2.8 minutes x 200 days x 100,000,000 workers with email = 56 billion minutes ~= 1 billion work hours. The median hourly wage is $18.
Fortunately for us all, dilligent corporations are applying an old remedy to bring these costs down.
Together, we will drive the rats from the tundra.
Since I read about a new spam study every other day, I'm wondering if that $22B price tag includes the cost of all the studies being done about the cost of spam?
/.?
All of these "annual amount of money lost due to X" studies are bullshit.
This is saying that $22B a year is "lost" due to people spending an average of 2.8 minutes a day deleting emails.

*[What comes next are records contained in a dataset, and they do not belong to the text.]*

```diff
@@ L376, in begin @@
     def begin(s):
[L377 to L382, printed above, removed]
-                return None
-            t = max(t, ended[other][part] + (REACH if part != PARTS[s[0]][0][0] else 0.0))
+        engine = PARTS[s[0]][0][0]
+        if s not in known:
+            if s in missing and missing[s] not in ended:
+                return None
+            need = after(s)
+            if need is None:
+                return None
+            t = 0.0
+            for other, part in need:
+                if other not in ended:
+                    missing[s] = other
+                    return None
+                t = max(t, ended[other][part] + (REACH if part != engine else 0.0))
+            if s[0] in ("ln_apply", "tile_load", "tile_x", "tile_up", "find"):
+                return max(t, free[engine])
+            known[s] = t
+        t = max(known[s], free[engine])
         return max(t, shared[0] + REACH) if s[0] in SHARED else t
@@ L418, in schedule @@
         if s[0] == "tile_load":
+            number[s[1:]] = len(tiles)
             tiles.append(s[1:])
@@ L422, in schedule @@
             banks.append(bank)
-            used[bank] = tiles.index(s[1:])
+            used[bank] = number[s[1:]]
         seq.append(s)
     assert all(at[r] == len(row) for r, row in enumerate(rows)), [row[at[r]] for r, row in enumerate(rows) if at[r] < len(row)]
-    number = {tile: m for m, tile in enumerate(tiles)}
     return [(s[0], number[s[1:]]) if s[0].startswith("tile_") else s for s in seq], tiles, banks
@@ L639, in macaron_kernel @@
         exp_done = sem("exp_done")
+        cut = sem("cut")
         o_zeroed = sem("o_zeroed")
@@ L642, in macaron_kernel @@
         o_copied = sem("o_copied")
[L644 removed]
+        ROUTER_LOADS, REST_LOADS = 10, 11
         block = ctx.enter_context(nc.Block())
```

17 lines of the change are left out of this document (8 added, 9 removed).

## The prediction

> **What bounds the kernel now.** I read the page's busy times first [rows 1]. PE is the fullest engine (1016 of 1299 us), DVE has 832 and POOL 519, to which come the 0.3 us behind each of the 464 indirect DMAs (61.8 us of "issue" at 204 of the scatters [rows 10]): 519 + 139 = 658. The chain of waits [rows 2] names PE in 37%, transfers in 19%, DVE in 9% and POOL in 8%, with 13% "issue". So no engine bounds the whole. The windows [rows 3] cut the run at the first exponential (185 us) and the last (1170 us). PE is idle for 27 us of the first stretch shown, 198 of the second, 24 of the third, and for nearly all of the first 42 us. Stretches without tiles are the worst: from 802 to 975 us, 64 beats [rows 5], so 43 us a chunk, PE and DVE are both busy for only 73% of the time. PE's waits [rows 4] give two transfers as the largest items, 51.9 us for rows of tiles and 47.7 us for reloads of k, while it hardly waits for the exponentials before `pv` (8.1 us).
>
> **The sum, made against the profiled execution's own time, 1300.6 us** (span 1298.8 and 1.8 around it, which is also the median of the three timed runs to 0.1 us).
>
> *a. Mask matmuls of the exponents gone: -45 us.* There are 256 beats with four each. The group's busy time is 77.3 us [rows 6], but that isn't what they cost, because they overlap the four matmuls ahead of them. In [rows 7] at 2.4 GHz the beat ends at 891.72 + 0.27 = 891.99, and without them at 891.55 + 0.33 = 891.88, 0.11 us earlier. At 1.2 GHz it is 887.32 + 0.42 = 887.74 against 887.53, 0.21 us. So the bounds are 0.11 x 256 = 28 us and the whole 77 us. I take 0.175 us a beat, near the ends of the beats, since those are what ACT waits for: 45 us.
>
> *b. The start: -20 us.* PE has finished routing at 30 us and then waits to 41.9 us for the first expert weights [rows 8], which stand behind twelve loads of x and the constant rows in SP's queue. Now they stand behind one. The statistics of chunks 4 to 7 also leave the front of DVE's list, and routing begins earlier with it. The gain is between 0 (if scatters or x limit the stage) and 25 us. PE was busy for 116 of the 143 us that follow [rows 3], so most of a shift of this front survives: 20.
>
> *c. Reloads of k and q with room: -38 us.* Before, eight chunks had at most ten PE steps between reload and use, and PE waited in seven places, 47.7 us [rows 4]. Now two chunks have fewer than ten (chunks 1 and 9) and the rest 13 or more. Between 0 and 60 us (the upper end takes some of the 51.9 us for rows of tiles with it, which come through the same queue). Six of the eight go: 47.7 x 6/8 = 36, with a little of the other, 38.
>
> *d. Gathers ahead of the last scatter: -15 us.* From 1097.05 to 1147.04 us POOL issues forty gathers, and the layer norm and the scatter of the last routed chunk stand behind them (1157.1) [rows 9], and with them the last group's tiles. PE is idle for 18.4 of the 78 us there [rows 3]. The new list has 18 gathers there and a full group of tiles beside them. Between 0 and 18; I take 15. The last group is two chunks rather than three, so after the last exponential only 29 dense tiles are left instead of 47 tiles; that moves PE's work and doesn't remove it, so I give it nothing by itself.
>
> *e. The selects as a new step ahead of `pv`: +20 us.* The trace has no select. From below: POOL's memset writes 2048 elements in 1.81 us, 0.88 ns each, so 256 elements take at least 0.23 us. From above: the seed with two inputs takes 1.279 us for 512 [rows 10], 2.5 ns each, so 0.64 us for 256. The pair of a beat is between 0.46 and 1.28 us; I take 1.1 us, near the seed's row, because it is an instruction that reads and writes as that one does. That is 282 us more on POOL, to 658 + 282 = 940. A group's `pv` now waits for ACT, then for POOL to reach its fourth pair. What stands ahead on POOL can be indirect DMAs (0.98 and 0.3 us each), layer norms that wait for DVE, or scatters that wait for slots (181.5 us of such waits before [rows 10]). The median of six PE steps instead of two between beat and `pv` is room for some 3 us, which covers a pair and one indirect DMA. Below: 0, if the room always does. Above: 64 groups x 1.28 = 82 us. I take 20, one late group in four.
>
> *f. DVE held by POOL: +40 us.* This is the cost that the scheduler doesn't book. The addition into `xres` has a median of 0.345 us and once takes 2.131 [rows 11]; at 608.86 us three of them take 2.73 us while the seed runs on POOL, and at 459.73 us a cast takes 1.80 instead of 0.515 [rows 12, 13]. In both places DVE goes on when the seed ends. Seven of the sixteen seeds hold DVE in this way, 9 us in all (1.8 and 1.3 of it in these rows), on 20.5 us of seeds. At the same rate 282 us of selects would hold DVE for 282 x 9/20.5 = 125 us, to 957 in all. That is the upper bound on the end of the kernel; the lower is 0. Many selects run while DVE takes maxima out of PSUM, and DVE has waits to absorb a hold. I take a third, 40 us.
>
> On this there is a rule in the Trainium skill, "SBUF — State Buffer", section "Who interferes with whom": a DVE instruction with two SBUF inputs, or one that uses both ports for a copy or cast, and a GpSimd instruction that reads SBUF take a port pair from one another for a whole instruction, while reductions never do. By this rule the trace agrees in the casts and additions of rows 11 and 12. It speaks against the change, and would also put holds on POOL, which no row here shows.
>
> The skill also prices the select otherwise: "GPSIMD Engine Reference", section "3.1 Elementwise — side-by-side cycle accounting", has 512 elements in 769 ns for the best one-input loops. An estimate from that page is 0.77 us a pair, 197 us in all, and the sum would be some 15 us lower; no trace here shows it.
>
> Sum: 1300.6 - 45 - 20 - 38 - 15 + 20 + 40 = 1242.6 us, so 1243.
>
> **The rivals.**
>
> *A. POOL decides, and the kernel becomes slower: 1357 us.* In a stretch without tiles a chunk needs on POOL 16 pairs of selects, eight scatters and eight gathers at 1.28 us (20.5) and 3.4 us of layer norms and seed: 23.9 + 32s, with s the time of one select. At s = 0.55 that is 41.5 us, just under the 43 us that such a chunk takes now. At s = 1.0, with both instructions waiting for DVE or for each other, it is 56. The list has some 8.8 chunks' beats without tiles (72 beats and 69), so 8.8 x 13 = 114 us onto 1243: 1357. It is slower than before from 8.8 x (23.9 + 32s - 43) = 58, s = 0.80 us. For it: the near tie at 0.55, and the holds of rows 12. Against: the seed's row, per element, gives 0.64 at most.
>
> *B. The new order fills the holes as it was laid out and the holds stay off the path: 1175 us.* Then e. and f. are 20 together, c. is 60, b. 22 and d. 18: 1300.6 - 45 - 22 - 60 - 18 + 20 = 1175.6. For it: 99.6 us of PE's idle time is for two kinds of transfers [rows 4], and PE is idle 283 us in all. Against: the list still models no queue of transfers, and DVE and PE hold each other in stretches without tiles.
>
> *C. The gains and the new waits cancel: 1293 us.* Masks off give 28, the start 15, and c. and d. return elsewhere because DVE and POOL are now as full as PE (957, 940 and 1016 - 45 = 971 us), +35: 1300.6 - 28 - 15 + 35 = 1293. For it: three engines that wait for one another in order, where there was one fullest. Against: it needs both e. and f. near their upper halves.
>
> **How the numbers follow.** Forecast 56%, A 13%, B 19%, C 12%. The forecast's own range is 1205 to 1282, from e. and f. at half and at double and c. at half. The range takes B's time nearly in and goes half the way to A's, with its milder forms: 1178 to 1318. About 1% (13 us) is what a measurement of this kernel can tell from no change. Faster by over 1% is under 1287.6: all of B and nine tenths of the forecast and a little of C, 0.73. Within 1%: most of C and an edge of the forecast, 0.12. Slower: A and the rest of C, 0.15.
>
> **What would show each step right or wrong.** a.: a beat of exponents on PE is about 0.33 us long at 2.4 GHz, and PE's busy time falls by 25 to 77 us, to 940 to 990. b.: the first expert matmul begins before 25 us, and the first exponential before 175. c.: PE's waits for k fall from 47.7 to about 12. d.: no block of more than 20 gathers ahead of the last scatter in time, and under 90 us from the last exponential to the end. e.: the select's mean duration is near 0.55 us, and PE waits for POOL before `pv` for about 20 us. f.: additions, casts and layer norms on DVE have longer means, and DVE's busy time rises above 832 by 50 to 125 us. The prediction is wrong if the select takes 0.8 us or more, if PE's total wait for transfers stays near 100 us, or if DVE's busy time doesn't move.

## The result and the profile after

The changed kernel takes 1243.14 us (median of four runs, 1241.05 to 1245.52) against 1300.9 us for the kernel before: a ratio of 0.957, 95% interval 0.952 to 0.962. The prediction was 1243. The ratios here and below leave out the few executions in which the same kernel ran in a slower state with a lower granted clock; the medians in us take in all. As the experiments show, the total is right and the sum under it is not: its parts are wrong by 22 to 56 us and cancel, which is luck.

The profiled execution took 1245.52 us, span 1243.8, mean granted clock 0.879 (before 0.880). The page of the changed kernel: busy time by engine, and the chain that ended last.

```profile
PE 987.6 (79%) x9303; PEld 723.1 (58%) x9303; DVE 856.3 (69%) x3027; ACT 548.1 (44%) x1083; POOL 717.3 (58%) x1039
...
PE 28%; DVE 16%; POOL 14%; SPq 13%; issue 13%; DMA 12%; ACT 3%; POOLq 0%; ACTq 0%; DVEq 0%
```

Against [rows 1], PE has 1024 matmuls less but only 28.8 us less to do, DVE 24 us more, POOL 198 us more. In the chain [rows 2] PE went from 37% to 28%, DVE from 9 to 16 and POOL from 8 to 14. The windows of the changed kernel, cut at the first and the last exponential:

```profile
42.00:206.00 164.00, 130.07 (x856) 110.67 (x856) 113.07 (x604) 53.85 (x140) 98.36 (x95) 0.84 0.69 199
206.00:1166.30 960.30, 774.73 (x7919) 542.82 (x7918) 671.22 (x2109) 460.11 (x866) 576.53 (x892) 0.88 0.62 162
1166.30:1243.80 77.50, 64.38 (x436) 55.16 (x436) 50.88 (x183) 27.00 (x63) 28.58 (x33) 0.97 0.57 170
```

Well, how much paper has email saved over the years? How much time has email saved? How much does taking a dump cost businesses annually? What about reading
I've been hearing these "take a miniscule amount of thing X and multiply it by the number of people Y and report REALLY BIG NUMBER Z" studies all my life.
Who cares?
Lets do a more interesting and relevant study for people for a change. How many hundreds of millions of dollars would be saved if we switched to a 4 day workweek? How about the quality of life for everyone having at least 3 day weekends every week? That sounds interesting.
As some employees claim to read the mails in question, some have even purchased the products advertized, it appears that the bulk of this cost isn't that the mails are sent but that the employees are willfully seeking distractions in the first place. I would call this the usual cost-hunting nonsense, because people sitting in front of modern computers are not machines.

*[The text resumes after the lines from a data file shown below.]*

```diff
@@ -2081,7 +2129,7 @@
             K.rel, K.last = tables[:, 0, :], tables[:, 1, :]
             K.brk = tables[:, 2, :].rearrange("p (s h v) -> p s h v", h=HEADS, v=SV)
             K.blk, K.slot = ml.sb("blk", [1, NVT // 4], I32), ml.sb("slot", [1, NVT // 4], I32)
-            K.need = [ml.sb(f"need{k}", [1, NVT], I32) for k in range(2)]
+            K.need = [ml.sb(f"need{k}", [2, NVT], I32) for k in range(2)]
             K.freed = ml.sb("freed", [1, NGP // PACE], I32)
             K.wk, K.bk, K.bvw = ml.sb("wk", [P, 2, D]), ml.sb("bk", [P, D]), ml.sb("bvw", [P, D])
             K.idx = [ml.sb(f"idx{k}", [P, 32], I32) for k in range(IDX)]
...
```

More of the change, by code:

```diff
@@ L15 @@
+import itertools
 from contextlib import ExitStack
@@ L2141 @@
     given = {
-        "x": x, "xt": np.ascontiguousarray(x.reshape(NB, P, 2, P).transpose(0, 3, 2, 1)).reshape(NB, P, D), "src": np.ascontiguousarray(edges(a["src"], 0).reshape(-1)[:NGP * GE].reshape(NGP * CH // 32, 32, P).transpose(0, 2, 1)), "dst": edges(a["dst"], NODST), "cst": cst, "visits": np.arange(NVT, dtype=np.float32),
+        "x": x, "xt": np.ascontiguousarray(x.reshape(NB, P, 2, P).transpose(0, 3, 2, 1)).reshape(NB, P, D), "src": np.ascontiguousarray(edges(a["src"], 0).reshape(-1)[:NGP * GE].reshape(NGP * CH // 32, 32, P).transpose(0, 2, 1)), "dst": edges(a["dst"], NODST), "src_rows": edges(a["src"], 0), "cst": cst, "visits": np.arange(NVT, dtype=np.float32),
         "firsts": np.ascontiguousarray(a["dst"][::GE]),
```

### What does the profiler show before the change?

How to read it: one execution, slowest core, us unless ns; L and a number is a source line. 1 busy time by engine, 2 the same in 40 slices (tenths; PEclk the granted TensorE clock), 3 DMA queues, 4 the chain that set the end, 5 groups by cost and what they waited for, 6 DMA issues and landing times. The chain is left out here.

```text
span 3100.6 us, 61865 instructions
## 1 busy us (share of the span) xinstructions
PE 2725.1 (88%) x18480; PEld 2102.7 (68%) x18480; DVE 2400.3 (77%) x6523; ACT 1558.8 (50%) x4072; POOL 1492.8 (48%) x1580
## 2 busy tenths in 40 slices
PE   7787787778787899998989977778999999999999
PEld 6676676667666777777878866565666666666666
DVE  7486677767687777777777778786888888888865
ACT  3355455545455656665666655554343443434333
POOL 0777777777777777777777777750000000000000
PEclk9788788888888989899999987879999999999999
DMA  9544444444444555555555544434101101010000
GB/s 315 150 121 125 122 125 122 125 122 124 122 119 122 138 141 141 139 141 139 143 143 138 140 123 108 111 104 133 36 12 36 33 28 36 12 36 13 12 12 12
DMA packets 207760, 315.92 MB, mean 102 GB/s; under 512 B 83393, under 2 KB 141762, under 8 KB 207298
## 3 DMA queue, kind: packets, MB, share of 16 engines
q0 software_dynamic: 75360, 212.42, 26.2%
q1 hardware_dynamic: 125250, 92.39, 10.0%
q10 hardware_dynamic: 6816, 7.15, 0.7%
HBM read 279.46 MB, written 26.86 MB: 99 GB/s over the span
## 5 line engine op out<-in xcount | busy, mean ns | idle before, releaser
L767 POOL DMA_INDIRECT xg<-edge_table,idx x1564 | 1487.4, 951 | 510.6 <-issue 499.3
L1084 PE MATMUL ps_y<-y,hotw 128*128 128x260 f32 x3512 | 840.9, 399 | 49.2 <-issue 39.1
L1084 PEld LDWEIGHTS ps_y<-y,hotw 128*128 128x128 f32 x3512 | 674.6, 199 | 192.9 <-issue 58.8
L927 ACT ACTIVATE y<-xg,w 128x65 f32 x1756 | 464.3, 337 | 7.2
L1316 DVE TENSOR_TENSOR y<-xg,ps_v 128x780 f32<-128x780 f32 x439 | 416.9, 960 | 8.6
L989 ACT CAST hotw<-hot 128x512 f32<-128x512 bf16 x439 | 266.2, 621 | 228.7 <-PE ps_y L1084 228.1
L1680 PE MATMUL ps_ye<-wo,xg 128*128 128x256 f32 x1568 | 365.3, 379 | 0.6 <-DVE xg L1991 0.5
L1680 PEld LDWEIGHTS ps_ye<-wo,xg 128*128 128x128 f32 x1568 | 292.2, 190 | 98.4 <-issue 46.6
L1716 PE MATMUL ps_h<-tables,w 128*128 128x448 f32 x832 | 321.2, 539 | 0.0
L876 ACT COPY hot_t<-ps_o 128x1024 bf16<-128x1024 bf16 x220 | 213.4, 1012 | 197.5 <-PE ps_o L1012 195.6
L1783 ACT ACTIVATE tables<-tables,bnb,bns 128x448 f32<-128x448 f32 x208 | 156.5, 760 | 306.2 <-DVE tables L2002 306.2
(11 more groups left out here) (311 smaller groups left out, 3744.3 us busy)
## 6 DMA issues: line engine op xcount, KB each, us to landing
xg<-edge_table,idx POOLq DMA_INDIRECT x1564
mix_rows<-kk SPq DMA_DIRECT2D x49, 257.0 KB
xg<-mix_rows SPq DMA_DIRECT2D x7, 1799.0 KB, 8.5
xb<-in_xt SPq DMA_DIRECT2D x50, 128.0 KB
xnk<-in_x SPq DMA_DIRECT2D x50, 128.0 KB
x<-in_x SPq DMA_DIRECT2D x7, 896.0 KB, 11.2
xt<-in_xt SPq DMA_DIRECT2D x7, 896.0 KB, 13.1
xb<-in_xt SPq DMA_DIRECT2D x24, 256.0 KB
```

These are web-connected, multi-tasking, bright-colors-and-lights computers, and expecting employees to stay constantly focused on the task at hand is folly, at best.

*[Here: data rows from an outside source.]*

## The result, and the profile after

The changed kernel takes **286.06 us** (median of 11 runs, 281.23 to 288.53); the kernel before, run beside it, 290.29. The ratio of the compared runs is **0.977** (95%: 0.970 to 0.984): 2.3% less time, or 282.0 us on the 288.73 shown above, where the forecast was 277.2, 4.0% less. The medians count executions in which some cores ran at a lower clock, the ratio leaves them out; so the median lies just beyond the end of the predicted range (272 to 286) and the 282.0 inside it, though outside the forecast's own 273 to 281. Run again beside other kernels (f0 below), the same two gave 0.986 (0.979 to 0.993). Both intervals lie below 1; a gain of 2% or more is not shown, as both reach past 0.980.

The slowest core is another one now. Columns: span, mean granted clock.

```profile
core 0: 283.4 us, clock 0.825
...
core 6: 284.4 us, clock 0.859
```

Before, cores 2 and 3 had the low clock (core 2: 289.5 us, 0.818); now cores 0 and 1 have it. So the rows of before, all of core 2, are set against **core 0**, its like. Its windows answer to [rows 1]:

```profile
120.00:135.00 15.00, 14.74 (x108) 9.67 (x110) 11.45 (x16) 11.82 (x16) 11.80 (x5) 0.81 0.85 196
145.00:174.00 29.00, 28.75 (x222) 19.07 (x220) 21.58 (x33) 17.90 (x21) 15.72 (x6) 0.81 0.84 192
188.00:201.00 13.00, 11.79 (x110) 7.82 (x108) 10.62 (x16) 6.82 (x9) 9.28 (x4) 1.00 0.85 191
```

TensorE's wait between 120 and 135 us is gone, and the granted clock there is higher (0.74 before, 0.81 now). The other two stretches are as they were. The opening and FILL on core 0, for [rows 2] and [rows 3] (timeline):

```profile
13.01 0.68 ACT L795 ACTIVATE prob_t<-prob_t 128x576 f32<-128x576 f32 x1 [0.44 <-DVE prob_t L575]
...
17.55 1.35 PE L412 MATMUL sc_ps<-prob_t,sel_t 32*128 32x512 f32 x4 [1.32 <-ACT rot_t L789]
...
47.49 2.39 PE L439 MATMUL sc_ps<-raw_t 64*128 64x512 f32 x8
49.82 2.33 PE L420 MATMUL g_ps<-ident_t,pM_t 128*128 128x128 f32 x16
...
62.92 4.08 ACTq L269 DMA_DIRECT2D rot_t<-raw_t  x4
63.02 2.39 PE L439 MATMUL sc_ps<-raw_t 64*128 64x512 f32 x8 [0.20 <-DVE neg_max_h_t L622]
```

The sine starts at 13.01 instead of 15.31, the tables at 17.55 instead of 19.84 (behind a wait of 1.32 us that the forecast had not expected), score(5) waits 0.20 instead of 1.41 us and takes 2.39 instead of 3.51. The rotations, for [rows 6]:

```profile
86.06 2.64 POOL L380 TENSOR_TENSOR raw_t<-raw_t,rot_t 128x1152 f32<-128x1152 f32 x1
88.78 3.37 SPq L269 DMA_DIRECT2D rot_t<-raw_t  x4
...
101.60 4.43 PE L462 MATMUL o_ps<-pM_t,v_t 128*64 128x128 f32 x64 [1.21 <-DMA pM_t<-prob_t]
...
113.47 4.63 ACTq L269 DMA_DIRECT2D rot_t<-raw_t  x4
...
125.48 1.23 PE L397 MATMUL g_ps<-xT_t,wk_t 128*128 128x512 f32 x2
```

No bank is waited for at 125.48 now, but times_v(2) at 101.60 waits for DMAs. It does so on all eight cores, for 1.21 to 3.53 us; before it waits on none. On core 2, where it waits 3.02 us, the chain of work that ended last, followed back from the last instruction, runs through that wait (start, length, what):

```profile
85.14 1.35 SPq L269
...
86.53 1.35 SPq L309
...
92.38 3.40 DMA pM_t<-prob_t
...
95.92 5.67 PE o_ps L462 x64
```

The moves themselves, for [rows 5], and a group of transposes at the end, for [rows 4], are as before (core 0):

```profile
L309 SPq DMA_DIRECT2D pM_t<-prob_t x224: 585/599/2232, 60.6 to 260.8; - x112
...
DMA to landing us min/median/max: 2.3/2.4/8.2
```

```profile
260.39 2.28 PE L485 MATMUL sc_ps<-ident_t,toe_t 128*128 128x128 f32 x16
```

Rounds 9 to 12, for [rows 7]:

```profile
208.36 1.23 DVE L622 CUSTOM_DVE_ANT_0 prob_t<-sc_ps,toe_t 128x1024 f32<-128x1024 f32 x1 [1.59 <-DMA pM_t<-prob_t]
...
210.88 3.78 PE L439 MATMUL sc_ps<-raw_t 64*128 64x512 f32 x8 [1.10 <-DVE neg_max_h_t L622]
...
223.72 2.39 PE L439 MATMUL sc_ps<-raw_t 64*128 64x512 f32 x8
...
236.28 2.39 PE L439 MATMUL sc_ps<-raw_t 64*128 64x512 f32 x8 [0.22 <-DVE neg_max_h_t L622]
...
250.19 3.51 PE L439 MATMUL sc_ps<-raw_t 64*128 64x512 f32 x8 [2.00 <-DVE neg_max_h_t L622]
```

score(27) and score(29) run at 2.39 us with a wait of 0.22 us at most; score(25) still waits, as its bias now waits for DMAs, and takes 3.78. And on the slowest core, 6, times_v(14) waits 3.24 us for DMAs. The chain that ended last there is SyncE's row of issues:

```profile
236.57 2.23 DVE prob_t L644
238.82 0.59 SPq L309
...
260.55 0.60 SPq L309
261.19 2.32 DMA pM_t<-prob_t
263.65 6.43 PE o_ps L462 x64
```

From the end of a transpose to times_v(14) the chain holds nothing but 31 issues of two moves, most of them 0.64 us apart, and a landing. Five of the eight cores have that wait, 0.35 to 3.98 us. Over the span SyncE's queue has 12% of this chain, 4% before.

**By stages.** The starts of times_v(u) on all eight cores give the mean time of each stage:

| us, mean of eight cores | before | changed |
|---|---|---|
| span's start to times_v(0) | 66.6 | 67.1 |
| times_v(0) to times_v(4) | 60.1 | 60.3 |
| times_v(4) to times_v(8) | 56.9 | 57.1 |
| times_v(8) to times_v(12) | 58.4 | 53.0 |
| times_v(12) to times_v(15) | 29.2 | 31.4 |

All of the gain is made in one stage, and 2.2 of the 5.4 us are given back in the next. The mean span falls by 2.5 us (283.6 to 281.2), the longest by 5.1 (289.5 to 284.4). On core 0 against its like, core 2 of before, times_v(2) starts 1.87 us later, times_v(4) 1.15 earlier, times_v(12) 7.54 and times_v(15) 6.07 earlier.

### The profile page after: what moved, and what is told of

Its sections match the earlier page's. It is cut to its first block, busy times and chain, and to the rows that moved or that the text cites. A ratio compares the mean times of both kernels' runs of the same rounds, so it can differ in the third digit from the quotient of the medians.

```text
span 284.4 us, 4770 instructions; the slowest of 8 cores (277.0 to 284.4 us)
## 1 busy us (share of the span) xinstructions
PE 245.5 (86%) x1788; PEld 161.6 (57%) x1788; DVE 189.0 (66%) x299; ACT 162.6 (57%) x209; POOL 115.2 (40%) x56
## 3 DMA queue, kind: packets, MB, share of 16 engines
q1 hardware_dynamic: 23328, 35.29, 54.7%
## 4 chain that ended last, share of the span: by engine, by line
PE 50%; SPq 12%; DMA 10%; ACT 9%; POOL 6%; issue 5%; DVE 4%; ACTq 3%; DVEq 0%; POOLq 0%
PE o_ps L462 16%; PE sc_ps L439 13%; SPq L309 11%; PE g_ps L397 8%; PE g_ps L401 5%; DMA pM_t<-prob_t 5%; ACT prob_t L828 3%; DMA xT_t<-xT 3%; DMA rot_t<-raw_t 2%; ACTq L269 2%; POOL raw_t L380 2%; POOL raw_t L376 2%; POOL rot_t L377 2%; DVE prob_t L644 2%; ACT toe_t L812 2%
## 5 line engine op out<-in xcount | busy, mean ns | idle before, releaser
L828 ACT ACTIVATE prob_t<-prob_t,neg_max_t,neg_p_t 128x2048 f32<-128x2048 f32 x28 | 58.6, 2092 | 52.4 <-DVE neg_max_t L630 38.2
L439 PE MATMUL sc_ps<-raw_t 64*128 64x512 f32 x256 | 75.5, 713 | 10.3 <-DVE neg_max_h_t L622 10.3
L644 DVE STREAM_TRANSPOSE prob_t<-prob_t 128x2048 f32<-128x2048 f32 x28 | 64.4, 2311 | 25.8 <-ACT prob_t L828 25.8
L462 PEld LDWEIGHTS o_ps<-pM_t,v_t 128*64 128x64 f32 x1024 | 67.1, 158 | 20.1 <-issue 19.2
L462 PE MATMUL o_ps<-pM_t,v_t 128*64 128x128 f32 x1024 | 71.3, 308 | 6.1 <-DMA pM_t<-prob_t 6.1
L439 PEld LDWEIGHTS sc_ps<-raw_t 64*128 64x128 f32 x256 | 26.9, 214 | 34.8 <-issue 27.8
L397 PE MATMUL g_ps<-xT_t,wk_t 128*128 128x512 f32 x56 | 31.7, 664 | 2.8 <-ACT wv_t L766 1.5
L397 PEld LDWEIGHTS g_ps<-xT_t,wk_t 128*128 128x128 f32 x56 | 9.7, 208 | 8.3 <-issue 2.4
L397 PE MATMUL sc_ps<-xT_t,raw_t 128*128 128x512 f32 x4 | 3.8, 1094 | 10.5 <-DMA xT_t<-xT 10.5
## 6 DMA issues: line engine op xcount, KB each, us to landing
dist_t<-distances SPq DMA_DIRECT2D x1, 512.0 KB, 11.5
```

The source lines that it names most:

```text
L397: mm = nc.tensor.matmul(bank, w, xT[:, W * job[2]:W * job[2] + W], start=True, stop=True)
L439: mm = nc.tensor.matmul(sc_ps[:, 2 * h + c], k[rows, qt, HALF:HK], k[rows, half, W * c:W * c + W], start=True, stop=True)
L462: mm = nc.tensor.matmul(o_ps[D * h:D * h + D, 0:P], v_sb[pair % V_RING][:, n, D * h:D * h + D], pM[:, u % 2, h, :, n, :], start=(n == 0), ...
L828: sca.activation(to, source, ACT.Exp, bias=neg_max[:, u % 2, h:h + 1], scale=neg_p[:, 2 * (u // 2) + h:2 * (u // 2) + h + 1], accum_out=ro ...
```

I mean, look at me. I'm checking out slashdot while waiting for my build to finish when I could be answering work emails or reading code that I'm about to change. It is a personal decision that one could construe to have cost the company money, but it's really more a part of conducting business with human employees.
If you had read the article in question, you would have found that, of those surveyed, the average time supposedly spent deleting the 18.5 spam messages received per day was 2.8 minutes, rather than 12. I spend more than 2.8 minutes per day going to the restroom.
Do we see reports on CNN saying that allowing employees to use the facilities costs businesses $44 Billion/year? Should we all be in diapers to increase productivity? Would it increase productivity to be in diapers? I know that this is an inevitable result of employing non-slave labor, but the point here is that attempting to quantify these costs in an attempt to demonize spam is an exercise in futility.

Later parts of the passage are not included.